Requirement 6.3: Security vulnerabilities are identified and addressed: This requirement focuses specifically on identifying and addressing vulnerabilities in systems and software.
Risk Assessment and Management
Requirement 12.3: Risks to the cardholder data environment are formally identified, evaluated, and managed: This requirement mandates conducting a formal risk assessment to identify and evaluate risks to the CDE.
Software Bill Of Materials (SBOM)
Requirement 6: Develop and Maintain Secure Systems and Applications: This requirement heavily emphasizes secure software development practices.
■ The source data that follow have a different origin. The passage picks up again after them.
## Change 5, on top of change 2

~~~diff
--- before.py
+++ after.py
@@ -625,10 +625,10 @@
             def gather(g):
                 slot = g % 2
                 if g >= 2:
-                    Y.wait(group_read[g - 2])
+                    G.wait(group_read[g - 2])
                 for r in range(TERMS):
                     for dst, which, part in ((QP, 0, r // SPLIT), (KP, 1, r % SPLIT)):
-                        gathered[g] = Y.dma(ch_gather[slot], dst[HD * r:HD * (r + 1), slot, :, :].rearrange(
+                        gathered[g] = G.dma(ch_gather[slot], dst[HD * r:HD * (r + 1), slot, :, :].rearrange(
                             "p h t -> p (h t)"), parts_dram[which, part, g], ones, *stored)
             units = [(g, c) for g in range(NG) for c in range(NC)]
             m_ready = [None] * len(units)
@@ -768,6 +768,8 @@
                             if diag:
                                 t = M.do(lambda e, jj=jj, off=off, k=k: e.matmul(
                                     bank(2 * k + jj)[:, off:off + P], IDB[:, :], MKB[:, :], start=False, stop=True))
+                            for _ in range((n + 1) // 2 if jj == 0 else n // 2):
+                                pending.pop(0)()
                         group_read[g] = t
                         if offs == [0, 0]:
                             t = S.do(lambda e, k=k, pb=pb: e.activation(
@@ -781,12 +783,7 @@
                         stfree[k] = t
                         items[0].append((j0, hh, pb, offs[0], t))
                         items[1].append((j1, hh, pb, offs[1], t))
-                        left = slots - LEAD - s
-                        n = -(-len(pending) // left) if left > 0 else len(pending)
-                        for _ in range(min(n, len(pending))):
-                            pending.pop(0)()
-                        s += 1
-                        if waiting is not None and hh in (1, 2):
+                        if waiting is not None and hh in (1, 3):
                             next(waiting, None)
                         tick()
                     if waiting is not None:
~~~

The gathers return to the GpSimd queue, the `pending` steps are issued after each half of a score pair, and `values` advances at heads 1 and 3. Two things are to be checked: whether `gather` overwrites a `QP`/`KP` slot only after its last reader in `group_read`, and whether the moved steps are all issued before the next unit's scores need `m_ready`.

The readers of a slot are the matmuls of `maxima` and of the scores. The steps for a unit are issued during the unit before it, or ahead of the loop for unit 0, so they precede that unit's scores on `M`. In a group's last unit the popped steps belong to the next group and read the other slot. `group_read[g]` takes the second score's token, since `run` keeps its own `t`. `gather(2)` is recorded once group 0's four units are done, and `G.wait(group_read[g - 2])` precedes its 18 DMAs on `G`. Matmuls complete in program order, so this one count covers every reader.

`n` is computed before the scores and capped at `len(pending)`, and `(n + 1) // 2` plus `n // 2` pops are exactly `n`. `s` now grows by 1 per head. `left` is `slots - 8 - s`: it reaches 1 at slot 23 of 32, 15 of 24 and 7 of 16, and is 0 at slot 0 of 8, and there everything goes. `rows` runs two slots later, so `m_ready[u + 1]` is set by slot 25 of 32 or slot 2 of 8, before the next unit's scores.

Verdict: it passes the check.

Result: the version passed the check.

While not explicitly mentioning SBOM, maintaining an inventory of bespoke and custom software, including third-party components, aligns with the core principles of SBOM.
Zero Trust Network Access
While not explicitly mentioned, Zero Trust principles align with several PCI DSS requirements:
Requirement 7: Restrict access to cardholder data by business need-to-know: Zero Trust promotes least privilege, aligning with this requirement.
Requirement 8: Identify and authenticate access to system components: Zero Trust emphasizes strong authentication, including MFA, which PCI DSS requires.
Continuous Evaluation Process
Compliance Labs has developed the compliance continuous testing process as a fundamental aspect of the PCI DSS compliance testing controls. The continuous evaluation process will monitor new cybersecurity regulations and standards compliance requirements or frameworks best practices and update testing criteria to drive software compliance effectiveness and quality over the long term.